Work task:
Do any lines in the data below contain "last"? If so, copy every one of them.

Records from a data source
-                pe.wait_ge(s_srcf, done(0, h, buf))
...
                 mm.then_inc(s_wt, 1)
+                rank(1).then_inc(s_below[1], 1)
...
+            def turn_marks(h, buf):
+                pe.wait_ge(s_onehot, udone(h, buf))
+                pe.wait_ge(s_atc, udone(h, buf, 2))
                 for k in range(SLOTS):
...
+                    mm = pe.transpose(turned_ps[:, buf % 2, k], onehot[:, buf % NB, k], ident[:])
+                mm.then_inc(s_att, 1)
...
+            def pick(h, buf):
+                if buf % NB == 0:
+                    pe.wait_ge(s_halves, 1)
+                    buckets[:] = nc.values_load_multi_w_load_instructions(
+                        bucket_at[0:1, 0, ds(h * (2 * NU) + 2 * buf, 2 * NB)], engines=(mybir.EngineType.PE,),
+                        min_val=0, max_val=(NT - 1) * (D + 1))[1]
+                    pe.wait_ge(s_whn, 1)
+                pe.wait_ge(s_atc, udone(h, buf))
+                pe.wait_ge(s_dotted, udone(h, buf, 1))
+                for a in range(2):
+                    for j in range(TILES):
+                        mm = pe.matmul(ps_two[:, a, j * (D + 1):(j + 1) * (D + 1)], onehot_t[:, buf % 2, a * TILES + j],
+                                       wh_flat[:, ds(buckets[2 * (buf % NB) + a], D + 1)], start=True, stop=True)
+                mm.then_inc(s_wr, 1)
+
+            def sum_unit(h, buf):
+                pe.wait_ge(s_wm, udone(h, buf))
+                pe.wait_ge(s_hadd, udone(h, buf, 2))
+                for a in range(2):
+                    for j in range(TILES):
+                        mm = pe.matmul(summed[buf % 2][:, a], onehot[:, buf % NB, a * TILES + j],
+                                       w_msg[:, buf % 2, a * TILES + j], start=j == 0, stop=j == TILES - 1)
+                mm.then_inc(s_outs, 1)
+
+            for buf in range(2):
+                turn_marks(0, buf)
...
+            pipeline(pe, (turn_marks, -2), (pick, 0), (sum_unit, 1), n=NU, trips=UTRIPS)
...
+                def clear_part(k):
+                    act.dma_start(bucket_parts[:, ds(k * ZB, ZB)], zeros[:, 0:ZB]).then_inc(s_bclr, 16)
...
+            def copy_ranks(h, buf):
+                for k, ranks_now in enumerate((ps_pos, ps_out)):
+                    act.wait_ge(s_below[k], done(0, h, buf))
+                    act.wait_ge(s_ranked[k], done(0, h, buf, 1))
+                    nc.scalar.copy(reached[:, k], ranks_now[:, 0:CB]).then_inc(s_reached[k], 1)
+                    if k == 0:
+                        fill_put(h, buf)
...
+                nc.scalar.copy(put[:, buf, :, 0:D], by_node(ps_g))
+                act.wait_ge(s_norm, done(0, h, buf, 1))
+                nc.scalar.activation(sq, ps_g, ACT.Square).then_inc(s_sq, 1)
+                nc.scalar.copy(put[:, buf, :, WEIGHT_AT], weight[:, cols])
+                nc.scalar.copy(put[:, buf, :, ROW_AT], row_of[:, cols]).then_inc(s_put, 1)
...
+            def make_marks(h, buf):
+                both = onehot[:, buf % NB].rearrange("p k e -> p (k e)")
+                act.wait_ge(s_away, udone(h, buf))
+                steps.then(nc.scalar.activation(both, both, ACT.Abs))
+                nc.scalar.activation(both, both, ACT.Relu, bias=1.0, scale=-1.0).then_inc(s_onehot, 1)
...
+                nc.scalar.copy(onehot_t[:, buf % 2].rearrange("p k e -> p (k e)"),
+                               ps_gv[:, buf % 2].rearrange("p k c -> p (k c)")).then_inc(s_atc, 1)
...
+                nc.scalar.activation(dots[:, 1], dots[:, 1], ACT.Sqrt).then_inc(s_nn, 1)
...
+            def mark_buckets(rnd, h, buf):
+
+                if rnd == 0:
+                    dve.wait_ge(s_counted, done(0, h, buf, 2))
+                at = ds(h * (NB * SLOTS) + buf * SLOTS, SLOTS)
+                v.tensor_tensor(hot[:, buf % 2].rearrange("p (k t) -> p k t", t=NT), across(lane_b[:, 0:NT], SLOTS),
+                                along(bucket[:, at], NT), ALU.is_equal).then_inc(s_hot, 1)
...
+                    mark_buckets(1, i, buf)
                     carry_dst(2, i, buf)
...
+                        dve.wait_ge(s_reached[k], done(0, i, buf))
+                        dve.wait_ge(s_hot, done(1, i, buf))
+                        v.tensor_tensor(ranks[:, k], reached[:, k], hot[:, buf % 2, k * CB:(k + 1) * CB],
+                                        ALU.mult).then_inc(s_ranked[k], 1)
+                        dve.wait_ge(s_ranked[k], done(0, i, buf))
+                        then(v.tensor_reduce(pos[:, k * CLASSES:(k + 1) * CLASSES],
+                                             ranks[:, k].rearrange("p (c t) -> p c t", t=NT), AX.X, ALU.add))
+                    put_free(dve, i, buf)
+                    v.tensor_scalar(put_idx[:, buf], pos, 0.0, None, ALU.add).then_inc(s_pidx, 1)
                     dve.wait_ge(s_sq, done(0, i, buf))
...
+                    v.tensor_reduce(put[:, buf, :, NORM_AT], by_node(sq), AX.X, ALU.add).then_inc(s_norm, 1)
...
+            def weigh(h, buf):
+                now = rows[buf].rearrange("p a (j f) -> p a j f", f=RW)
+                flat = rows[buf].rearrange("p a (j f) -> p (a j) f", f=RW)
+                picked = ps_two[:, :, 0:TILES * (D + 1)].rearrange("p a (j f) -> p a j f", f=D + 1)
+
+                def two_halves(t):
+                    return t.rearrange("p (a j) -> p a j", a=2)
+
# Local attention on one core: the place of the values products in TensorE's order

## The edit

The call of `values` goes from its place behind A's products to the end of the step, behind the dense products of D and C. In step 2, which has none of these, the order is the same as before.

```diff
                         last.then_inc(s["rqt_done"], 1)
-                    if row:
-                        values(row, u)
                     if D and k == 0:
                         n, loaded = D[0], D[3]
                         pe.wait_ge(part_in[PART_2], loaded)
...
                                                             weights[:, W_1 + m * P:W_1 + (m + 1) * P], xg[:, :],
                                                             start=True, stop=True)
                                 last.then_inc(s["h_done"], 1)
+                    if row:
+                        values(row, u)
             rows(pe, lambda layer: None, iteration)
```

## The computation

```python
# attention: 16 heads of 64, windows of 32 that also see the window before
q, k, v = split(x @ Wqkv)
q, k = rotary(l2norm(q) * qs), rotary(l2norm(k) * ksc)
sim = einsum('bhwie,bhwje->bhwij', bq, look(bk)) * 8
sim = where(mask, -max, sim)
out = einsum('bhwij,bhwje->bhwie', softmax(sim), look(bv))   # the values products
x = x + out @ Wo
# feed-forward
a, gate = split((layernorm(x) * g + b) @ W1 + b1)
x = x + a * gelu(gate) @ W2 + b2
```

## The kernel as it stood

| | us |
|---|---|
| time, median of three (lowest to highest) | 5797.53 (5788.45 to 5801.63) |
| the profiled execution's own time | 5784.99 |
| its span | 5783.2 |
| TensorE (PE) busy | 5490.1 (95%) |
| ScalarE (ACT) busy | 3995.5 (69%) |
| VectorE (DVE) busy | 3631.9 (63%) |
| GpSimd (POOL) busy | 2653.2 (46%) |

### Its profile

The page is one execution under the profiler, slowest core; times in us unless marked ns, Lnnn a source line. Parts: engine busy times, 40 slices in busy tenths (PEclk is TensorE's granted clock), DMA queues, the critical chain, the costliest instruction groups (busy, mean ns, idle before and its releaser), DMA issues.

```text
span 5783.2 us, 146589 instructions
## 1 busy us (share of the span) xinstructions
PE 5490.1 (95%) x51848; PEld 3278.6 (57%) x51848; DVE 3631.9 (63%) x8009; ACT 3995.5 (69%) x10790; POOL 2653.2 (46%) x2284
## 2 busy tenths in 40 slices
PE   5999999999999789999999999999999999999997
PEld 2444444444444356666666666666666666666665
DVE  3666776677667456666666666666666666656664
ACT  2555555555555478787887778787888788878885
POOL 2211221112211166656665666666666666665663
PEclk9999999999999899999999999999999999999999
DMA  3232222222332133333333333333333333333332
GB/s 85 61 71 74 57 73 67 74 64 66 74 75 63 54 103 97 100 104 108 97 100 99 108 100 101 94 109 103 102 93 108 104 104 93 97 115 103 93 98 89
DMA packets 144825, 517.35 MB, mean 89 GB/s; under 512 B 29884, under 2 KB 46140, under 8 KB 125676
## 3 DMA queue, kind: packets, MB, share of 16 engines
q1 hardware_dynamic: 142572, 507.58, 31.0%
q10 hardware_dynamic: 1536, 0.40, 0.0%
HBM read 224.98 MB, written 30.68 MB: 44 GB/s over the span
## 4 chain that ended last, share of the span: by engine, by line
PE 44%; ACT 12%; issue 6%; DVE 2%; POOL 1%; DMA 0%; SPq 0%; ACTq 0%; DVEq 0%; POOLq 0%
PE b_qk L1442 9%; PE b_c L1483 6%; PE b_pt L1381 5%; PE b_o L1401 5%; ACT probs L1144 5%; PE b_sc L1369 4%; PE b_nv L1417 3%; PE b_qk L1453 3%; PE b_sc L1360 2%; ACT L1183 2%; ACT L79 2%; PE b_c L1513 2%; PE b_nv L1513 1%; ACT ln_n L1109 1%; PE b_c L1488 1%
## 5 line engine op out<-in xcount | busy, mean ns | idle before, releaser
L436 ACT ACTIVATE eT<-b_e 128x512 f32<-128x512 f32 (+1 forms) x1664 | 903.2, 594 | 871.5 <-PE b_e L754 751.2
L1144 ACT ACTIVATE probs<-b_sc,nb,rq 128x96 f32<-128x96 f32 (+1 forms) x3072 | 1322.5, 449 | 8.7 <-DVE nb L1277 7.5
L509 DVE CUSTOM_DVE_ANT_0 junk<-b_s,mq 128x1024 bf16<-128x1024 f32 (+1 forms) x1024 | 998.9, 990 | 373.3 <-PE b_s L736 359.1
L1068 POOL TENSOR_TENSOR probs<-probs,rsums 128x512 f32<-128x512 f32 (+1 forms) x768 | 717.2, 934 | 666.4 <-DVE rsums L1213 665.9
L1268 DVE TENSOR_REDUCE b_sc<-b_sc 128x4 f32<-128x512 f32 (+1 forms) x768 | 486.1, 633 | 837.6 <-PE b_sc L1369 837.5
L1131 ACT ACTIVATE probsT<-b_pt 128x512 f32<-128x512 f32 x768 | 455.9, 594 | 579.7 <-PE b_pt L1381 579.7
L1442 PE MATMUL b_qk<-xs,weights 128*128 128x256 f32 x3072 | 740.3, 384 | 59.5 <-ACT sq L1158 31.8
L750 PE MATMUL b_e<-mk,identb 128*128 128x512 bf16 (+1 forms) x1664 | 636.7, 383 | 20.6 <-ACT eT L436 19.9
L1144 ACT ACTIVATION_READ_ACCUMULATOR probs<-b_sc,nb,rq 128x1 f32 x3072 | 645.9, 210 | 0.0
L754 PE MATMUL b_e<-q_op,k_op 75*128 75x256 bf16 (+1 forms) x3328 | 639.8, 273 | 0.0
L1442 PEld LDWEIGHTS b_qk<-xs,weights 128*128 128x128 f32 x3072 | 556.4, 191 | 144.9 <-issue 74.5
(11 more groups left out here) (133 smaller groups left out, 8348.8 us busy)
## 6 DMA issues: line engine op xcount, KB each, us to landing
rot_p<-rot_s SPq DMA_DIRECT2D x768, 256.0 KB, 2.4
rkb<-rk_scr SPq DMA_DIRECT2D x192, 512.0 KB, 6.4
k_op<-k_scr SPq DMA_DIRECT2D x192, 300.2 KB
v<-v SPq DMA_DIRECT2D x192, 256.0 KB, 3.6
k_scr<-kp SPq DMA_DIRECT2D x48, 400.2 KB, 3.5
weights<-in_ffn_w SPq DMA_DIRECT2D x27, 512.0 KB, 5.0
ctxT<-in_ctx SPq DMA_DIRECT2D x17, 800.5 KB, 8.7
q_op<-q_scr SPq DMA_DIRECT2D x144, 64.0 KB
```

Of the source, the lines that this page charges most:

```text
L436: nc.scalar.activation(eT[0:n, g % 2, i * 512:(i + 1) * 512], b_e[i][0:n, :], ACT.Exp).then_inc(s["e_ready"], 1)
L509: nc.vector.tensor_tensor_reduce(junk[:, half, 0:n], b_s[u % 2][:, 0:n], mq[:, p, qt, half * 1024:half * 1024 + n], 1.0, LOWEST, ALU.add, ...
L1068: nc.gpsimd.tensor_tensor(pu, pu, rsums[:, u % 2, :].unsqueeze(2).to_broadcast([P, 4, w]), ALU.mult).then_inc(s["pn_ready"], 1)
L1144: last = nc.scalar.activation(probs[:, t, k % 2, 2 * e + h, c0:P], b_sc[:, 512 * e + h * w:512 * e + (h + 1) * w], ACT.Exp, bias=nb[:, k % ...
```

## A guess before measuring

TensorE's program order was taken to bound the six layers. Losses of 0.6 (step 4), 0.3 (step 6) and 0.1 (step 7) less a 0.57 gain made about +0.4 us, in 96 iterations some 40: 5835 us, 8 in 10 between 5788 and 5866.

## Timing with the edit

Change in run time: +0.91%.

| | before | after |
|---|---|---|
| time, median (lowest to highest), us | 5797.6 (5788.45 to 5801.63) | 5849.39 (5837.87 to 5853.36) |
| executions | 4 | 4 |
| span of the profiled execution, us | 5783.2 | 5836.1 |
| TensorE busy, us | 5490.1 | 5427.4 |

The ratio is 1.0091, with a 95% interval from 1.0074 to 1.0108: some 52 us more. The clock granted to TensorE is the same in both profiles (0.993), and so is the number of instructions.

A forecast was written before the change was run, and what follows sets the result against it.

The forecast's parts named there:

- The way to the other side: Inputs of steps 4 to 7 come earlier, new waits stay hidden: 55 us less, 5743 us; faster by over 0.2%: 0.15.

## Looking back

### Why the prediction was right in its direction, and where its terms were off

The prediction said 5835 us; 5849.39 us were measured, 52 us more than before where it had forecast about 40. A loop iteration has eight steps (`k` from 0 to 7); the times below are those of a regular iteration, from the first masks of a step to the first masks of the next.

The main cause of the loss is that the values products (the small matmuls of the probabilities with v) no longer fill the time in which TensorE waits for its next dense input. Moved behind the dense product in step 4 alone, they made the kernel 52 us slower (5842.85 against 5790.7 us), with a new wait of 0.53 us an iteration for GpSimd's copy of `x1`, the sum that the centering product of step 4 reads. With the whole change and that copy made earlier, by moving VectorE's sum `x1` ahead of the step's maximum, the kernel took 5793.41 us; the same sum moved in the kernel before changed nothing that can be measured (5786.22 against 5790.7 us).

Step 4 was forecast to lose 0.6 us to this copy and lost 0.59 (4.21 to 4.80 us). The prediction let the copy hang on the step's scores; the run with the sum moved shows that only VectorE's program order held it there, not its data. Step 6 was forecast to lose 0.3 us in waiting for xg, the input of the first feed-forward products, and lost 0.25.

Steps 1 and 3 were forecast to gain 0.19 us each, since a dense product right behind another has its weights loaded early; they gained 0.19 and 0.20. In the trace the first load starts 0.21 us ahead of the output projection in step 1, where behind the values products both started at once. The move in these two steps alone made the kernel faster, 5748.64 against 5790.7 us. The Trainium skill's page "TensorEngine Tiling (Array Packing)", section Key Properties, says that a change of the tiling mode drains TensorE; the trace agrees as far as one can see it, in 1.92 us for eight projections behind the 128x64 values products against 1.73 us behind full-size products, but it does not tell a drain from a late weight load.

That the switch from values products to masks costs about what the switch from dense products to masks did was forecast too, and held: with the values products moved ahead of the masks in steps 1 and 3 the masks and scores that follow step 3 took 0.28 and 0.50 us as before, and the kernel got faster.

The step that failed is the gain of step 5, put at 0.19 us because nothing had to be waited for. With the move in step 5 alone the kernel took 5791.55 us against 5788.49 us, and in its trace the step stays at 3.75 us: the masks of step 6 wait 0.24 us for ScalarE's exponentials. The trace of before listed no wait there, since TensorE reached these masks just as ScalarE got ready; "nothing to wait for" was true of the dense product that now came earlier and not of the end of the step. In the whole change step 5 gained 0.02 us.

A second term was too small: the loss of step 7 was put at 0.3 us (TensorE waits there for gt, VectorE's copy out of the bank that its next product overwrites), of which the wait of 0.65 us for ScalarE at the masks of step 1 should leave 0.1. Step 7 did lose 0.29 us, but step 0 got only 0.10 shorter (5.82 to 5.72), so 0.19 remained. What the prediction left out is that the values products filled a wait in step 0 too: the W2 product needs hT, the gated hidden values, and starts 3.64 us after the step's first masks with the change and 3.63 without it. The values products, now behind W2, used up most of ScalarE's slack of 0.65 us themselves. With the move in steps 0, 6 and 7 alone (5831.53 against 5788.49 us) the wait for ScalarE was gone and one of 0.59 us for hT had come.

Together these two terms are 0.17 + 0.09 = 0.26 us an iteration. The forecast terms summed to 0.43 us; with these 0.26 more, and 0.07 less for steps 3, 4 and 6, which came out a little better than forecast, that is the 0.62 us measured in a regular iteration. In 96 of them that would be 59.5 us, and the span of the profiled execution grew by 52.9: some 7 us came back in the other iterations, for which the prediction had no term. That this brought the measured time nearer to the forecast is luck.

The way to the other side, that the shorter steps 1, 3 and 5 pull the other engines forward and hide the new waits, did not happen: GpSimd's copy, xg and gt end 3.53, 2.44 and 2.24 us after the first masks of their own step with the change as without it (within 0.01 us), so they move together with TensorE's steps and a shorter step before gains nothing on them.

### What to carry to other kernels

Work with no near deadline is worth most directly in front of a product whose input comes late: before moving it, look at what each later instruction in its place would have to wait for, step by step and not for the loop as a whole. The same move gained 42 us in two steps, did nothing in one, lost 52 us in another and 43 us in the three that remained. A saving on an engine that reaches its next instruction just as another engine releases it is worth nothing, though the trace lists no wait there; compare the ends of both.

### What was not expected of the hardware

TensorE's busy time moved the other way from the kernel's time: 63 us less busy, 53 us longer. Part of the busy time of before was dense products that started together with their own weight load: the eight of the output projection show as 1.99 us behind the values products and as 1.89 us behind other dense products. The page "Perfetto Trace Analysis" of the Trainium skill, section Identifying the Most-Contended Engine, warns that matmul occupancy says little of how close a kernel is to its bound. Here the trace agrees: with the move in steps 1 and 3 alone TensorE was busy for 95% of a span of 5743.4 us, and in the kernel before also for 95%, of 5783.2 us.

Answer to the problem:
                         last.then_inc(s["rqt_done"], 1)
                                 last.then_inc(s["h_done"], 1)
## 4 chain that ended last, share of the span: by engine, by line
L1144: last = nc.scalar.activation(probs[:, t, k % 2, 2 * e + h, c0:P], b_sc[:, 512 * e + h * w:512 * e + (h + 1) * w], ACT.Exp, bias=nb[:, k % ...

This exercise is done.